The court agreed, and ordered IMA to transfer the Navidad claims to Aquiline upon payment of “reasonable acquisition and development costs” incurred by IMA. The court also described IMA management’s initial accounts of the Navidad “discovery” as “wishful thinking” at best, “and at worst, deliberate dishonesty.”
Aquiline president Marc Henderson welcomed the court ruling, which he stated “should finally bring clarity to the ownership of Navidad and accelerate the development of this world-class project for the benefit of all stakeholders.”
IMA, meanwhile, intends to appeal the judgment and will ask the Court of Appeal to set aside the judgment in its entirety on the grounds that the trial judge’s interpretation of the confidentiality agreement “is contrary to the terms of the agreement itself, industry practice and understanding, and the facts made known at the trial.”
IMA had argued that the sale of Calcatreu took place at a time when it was actively evaluating prospects in Argentina, specifically in Chubut province. The company claimed it was continuing this process when it reviewed Calcatreu, and even had specific ground “under consideration” within the area covered by some of the geochemical data.
IMA also argued that company geologist Paul Lhotka had only reviewed the data at the core of the dispute four weeks after obtaining it, which was also four weeks after company management declined to bid on Calcatreu.
Lhotka’s initial review revealed a cluster of “exceptional silver-lead anomalies” that prompted IMA to stake its first claims in the Navidad region on Dec. 6, 2002. The court evidence showed that Lhotka e-mailed IMA management asking if it was appropriate to use the data, “given its confidential nature.” He received no reply, and subsequently staked the property, partly because it was “prudent to do so,” and also because “as exploration geologists, we didn’t really have much choice that we were going to stake it.”
IMA also argued that the regional geological information encompassed in the BLEG A data was not expressly referenced in the confidentiality agreement, nor was it found in the information brochure provided to interested bidders. These points were not disputed. Notwithstanding, the court was convinced “by the weight of the evidence” that the data was provided to IMA for the express purpose of soliciting a sale of Calcatreu.
“The defendants (IMA) have failed to discharge their burden of showing that their use of the data to stake Navidad was a permitted use,” the judgment stated. The court also noted that there was no evidence from IMA’s witnesses, “not surprisingly, that any of the Navidad area properties would have been staked had IMA not staked the original Navidad claim.”
The court further concluded that the Canadian and American geologists involved in the dispute were familiar with the Lac vs. Corona case, and therefore understood its widely publicized industry implications. “Thus, the legal system that informed and guided the perceptions and actions of the key players at the time the breach of confidence occurred was Canadian and American law.”
These and other summations shot down IMA’s arguments that Canadian courts lacked the jurisdiction necessary to adjudicate on the title to foreign land.
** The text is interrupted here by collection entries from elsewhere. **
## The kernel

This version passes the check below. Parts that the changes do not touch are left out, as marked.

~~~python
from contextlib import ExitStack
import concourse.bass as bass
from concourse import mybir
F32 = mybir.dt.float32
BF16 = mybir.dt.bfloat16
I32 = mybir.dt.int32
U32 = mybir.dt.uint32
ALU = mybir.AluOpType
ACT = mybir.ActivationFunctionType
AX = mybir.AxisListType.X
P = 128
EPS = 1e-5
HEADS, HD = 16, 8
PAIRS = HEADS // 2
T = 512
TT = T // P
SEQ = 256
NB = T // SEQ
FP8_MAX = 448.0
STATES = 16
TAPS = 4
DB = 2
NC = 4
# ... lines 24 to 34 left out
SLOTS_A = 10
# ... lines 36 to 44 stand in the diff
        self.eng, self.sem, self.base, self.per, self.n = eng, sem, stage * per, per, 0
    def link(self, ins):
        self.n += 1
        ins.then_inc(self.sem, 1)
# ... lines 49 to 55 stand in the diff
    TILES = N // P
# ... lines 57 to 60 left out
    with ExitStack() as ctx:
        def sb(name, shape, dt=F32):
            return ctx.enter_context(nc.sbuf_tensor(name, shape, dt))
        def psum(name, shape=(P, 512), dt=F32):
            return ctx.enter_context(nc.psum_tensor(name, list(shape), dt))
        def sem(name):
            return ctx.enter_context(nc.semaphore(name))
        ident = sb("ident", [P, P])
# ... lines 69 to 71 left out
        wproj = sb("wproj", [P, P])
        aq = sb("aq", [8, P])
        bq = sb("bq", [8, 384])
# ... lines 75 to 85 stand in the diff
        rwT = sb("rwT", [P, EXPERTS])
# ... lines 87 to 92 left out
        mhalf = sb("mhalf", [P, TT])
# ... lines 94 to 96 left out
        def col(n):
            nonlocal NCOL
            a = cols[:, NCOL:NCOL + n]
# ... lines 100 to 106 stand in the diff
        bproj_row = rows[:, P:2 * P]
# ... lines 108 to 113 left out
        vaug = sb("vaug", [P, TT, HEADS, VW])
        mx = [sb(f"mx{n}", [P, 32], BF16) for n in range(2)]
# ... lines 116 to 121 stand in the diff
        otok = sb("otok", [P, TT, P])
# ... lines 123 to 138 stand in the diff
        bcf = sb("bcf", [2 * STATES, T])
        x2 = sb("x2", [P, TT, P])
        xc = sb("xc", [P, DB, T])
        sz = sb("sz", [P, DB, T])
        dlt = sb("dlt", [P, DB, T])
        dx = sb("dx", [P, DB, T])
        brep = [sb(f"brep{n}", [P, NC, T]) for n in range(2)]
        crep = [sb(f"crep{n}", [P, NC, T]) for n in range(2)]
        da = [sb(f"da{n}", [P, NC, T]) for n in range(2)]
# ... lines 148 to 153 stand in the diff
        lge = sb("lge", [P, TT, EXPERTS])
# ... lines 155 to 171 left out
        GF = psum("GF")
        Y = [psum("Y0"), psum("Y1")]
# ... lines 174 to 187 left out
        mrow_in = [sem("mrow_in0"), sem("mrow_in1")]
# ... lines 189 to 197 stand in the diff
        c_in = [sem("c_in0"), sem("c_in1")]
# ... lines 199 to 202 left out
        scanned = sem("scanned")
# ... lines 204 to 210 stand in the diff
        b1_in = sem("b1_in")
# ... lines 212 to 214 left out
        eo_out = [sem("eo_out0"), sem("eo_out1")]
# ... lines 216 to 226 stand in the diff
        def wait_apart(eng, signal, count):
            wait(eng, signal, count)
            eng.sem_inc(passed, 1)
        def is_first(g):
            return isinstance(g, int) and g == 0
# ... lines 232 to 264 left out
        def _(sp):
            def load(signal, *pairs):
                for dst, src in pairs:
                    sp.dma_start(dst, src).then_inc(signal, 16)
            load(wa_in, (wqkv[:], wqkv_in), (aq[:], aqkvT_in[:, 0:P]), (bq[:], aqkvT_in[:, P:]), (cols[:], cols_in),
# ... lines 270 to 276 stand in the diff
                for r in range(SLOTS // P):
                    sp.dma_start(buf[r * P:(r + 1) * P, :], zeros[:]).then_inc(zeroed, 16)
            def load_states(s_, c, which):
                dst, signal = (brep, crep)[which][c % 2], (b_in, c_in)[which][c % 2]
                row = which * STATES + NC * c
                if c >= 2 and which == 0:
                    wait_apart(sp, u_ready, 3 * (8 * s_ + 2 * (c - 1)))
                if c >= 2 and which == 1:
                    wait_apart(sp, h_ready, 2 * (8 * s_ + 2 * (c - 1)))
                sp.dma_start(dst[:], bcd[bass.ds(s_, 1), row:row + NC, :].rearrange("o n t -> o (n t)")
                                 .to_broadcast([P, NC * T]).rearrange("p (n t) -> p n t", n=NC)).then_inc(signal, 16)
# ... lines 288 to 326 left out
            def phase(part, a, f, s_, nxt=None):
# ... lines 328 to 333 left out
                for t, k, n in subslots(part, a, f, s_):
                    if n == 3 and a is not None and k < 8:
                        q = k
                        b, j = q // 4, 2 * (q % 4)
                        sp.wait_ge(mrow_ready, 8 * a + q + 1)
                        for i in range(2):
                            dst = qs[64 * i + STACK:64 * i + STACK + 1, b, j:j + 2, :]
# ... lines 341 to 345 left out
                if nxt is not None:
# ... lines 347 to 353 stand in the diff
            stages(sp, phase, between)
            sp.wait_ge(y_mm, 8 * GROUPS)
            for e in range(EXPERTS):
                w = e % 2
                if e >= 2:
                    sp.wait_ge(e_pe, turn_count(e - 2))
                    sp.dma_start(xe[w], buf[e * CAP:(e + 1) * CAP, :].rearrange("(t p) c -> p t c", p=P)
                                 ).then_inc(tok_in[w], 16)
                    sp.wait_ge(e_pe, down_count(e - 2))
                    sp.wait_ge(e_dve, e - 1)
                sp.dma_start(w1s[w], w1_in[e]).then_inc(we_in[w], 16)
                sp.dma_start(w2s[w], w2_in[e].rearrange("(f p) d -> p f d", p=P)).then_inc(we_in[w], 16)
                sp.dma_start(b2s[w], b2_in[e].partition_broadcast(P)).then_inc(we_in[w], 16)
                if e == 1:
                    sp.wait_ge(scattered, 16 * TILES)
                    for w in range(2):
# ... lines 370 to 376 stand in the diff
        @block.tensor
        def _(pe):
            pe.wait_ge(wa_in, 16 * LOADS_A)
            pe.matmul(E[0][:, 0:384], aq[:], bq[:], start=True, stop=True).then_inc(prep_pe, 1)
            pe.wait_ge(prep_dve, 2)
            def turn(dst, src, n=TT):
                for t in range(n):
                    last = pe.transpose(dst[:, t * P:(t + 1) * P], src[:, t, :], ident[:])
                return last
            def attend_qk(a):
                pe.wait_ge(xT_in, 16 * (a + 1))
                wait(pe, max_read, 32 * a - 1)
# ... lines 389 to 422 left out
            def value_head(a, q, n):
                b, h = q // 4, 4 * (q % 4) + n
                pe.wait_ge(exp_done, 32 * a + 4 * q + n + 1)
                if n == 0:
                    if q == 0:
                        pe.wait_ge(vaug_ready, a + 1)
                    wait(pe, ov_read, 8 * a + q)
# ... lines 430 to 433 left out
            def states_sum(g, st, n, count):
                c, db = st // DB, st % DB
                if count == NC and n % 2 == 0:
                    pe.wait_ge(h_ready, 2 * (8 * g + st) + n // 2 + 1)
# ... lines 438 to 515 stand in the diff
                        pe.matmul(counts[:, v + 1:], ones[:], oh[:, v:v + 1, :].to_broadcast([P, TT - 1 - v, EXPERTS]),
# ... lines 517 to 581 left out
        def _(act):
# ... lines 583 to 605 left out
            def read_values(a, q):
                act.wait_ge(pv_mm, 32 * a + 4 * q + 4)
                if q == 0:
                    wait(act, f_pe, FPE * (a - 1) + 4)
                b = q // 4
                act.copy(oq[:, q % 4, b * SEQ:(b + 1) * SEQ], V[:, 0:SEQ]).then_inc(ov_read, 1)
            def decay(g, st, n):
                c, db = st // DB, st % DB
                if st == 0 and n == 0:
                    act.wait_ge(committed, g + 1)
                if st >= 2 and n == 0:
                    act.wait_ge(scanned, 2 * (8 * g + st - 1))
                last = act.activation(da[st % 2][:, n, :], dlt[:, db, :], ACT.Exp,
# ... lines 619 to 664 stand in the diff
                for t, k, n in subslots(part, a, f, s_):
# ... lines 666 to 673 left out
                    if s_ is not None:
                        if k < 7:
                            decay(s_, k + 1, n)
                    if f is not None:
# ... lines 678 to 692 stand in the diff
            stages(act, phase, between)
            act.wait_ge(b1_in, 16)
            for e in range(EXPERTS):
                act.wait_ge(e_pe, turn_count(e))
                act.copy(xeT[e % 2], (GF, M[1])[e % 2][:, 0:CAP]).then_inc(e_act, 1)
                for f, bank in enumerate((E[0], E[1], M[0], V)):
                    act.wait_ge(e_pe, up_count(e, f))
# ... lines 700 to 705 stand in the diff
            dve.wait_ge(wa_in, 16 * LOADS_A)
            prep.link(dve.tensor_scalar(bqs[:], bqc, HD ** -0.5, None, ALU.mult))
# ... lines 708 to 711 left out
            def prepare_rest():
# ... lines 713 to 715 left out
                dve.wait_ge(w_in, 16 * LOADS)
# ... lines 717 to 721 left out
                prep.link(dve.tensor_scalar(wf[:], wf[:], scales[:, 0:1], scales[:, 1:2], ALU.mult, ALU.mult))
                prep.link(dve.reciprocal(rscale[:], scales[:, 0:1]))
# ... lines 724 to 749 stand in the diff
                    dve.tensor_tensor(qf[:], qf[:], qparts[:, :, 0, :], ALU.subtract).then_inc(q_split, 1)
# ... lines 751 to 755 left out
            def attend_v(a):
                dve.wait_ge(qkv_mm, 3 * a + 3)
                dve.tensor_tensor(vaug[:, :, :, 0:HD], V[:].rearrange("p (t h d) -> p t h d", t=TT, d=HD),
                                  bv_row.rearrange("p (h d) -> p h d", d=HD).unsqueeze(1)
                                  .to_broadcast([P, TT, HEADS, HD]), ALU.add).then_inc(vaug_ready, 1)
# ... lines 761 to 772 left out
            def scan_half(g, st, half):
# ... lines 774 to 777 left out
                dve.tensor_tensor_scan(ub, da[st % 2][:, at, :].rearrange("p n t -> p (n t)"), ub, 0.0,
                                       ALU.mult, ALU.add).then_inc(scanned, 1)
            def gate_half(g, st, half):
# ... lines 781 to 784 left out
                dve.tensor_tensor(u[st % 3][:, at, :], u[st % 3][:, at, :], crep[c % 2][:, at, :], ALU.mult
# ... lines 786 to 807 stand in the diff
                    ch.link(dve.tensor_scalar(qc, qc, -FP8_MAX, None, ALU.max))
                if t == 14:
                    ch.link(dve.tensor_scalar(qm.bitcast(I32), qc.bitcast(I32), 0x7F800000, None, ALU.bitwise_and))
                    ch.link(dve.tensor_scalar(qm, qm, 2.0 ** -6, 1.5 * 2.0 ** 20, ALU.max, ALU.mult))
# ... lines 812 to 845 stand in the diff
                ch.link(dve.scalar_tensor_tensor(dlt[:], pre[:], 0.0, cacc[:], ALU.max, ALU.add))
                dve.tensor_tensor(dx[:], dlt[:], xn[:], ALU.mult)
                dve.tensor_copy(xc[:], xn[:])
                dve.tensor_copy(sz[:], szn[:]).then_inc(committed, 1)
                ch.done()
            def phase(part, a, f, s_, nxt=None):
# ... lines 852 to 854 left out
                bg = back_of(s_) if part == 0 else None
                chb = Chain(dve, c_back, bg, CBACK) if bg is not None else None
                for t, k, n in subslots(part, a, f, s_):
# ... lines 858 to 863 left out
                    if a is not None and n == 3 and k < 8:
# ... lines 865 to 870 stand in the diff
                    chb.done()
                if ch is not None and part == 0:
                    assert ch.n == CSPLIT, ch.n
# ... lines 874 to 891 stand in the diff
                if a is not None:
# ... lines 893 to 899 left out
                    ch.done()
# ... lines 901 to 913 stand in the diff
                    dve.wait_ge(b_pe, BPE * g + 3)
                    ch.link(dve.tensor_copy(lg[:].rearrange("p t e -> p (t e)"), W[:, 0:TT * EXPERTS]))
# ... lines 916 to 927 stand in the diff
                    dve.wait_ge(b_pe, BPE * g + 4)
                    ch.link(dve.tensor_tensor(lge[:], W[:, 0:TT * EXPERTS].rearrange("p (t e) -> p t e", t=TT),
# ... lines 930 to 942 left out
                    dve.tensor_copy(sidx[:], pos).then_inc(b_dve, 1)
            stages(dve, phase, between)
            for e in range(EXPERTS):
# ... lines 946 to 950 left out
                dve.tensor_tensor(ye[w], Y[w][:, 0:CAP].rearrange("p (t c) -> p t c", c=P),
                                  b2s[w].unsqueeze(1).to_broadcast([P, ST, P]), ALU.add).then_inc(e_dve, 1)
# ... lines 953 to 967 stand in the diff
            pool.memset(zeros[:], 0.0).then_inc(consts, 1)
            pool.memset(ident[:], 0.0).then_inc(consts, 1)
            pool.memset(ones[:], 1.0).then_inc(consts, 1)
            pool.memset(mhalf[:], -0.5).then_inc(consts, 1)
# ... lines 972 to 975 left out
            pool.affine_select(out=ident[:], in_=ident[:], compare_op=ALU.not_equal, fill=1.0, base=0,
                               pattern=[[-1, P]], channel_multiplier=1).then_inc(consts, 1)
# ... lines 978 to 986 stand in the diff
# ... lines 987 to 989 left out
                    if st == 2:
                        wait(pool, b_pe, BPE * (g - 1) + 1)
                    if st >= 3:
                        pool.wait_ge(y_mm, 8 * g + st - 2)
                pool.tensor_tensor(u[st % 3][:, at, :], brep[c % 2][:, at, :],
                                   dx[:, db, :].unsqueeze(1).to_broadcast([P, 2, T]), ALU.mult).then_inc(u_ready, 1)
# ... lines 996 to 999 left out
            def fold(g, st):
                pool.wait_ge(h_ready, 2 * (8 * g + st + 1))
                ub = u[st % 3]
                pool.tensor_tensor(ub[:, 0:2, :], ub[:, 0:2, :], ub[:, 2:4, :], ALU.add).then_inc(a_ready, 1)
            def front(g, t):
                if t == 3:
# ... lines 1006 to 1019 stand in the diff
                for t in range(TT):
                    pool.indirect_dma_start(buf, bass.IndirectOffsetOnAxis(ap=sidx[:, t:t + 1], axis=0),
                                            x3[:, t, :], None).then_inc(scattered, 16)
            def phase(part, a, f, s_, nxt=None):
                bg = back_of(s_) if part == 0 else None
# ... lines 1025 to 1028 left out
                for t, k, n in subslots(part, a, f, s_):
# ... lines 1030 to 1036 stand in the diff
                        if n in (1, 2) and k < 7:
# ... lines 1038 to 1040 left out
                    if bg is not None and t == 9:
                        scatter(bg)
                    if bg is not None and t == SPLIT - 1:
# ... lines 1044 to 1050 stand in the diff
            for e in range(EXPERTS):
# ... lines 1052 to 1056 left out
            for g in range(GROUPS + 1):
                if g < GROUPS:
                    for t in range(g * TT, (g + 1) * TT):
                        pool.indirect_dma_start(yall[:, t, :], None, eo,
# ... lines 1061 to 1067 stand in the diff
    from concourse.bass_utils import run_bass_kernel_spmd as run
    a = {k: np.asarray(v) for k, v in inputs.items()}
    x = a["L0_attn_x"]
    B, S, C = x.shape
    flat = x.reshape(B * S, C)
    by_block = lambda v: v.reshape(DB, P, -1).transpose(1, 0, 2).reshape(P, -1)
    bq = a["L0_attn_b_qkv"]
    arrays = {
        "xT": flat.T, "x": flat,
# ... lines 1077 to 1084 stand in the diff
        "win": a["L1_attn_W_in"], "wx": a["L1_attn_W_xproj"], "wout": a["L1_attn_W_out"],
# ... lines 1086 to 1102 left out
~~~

“The plaintiff does not say that the title to the mineral claims in the Navidad region truly belong to it, nor does it ask this court to declare the defendants’ title invalid,” the decision states. “The plaintiff merely argues that the defendant should be ordered to give up its title because that title was obtained wrongfully through a breach of confidence.”
The judgment also cited Argentine law to support its conclusion that the data “ought to be considered confidential information under both Argentine and B
.C. law.”
Shares of Aquiline more than doubled to $6.40 before settling back to $5.11, while IMA tumbled to 70 from a pre-announcement trading range of between $3.00 and $3.50.